With a thrilling and diverse array of pieces, Grammy Award-winning Harlem Quartet is returning to Chautauqua with some new favorites in tow.
The Harlem Quartet — with violinists Ilmar Gavilán and Melissa White, violist Jaime Amador, and cellist Felix Umansky — is performing at 4 p.m. this evening in Elizabeth S. Lenna Hall, the latest recital in this year’s Chautauqua Chamber Music Guest Artist Series.
Pieces to be played include William Grant Still’s Lyric Quartette; Dizzy Gillespie’s A Night in Tunisia, arranged by Dave Glenn; two tracks from Wynton Marsalis’ At the Octoroon Balls; Guido López-Gavilán’s “Cuarteto En Guaguanco”; Caroline Shaw’s Entr’acte; and Fanny Mendelssohn Hensel’s Quartet in E-flat Major.
Still’s Lyric Quartette, subtitled “Musical Portraits of Three Friends,” was composed in 1960 and consists of three movements. Still was known for being one of the biggest African-American composers of the 20th century, and for the barriers he broke: he was the first American composer to have an opera produced by the New York City Opera, the first African-American composer to conduct a major American orchestra, and the first to have an opera performed on national television, among other accomplishments.
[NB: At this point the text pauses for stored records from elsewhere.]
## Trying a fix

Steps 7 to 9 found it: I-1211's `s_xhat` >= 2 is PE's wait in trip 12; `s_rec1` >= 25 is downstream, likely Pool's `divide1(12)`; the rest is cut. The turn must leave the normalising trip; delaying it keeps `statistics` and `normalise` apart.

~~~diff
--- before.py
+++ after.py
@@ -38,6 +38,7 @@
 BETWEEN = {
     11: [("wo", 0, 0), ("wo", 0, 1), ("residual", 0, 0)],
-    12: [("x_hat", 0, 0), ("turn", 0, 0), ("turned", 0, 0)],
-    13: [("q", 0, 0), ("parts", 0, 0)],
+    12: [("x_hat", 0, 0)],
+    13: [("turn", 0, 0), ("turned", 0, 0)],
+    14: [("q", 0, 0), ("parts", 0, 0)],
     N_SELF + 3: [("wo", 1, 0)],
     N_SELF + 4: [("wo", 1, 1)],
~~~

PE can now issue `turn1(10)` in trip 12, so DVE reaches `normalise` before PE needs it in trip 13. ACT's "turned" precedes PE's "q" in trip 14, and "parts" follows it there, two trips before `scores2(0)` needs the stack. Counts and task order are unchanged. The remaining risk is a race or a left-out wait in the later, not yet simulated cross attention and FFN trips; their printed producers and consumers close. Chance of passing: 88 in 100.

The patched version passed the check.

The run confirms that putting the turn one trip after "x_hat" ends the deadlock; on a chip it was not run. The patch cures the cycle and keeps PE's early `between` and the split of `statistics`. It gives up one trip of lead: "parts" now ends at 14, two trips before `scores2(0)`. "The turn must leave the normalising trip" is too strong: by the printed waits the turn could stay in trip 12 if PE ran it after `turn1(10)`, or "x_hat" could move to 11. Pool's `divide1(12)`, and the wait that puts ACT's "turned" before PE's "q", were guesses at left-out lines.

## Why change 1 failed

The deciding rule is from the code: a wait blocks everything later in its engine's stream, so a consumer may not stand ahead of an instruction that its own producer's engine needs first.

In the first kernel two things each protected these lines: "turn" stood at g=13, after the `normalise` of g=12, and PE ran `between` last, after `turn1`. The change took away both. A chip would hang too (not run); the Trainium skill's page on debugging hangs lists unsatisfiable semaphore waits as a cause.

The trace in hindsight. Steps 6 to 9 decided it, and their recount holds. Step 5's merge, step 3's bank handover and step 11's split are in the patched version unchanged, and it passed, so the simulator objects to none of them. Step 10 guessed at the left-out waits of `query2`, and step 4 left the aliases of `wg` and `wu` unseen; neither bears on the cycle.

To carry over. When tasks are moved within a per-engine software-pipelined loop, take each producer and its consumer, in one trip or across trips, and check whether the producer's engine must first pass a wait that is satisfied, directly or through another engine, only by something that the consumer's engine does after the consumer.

Gillespie’s A Night in Tunisia — originally called interlude — is a jazz standard with bebop and Afro-Cuban tones that was originally recorded by Sarah Vaughan in 1944. Composed in 1995, Marsalis’ At the Octoroon Balls is reflective of the composer’s vibrant birthplace of New Orleans.
Shaw became the youngest recipient of the Pulitzer Prize for Music at the age of 30, and Hensel was considered a prodigy like her brother Felix Mendelssohn, but because of the culture in 1834, was severely limited as a woman; her musicality is centered around humanism and emotionality.
Violinist Gavilán grew up in a prominent musical family; he and his brother pianist Aldo López-Gavilán are the sons of composer Guido López-Gavilán — the two brothers have performed at Chautauqua before, even bringing “Cuarteto En Guaguanco” to the Amphitheater stage with the Music School Festival Orchestra in 2022. Guaguanco is the name of a dance brought by enslaved Africans to Cuba and “Cuarteto en Guaguanco” combines both classical and Afro-Cuban elements.
Gavilán remembers his father returning from Czechoslovakia with a toy for the 6-year-old; Gavilán was hoping for a toy truck, or car — instead, he got a toy violin. It felt like a trick, Gavilán said, because “before you knew it, I had a Russian teacher screaming at me in private lessons. I’m like, what kind of toy is this?” But, he quickly became a child prodigy, and Gavilán started tasting what popularity could do for a “misbehaving kid.”
The love for the craft came when he debuted at 12 years old in Mendelssohn’s Violin Concerto with the Havana Symphony Orchestra (National Symphony Orchestra of Cuba) and his father, Guido, conducted.
Since the Harlem Quartet’s debut in Carnegie Hall in 2006, they have played in 47 states and internationally. The Quartet was founded by the Sphinx Foundation — each musician are all first prize laureates of the Sphinx Competition. The foundation’s mission is to address the underrepresentation of people of color in classical music and transform lives through the power of diversity in the arts.
“Diversity makes everything better,” said White, who “didn’t see a lot of people like myself” at the beginning of her career as a classical violinist. “We learn from differences; I think we expand and can be more creative through each other’s differences. Musically speaking, every single genre is enhanced by different cultures and different influences.”
The number of people of color in the audience of Harlem Quartet performances, Gavilán said, tends to be low. So, the quartet has gone into every school in Harlem on multiple occasions to foster “familiarity and engagement” through that outreach.
“The audience is intuitive, they can tell it’s genuine. One of the things that gives us the most pleasure is to hear from presenters — I never saw that many young people or people of color coming to these concerts — and they even like when people clap between movements, because they know these are newcomers,” Gavilán said. “That’s one of the things that makes our lives rewarding, to know we’re actually doing something very positive.”
Of the four founding Harlem Quartet members, White and Gavilán remain. As an ensemble, they enjoy spontaneity and improvisation; in choosing the two newer members, they not only looked for those qualities, but group chemistry as well. The chemistry makes the music come alive, White said. Enjoying who they play with, not only the music-making itself, translates “to the audience in a way that truly changes the space and makes the experience enhanced for everyone,” she said.
For White, music has ironically allowed her to enjoy silence more — and that’s while the music is happening. The space that music offers is healing to the message that society puts out that “we should hurry up and get over these emotions,” White said. For Gavilán as well, his own “emotional life becomes richer than my own personal experience because I am embodying somebody else’s personal experience at a very deep level.”